Similarly, Ding says that enforcement problems limit the overall impact of export controls. The problems include smuggling prohibited items through loosely monitored countries, or selling highly advanced chips disguised as lower-end chips, and Chinese AI labs’ use of cloud computing to access advanced chip clusters located in other countries.
Instead of trying to limit access to tech abroad, Ding thinks the U.S. should consider funding education domestically as a policy tool.
“We could do so much more good for the national security interest if we took all the time, all the political capital, all the space that has been consumed by discussions over export controls, and moved that to thinking about how to build the infrastructure for training a broad pool of AI engineering talent,” he said.
According to Ding, expediting the training of AI engineering students could be one of the most important policy levers in the U.S.-China tech competition, a similar role that educational institutions played in the last century, when they established new disciplines like electrical or mechanical engineering.
Export controls work counter to this policy since they can make foreign scientists feel less welcome in the U.S., creating a worse overall environment for cultivating talent, Klyman of Harvard added. And by forcing China to be less dependent on the U.S., they encourage the country to develop its own self-sustaining semiconductor ecosystem, essentially shifting the tech war from exports to education. While that’s many years away, he said, the lag may not be as large as the U.S. would hope.

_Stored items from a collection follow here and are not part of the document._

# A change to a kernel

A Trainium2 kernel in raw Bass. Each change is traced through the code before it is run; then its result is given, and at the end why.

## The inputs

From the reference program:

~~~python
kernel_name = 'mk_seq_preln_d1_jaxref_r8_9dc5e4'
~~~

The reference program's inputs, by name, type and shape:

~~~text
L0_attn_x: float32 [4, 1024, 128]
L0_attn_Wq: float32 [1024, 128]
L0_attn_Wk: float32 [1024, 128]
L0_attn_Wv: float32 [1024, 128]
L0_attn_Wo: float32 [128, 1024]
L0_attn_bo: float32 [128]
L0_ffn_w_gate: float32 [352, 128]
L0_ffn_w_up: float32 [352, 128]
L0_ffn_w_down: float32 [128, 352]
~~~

Klyman echoed Ding’s call for a focus on education in the tech war, saying that cultivating a genius capable of breakthroughs—an Albert Einstein or a Robert Oppenheimer—could increase the capability of the U.S. technological system “tenfold.”
“The returns to education are almost endless,” Klyman said. “The U.S. is already a leader in having AI scientists, but the rate of growth is not as high as in other countries, and the U.S. does not keep its scientists as well as it once did. So immigration reform plus education would be the key.”
He added, “People are the secret sauce that make this technology work.”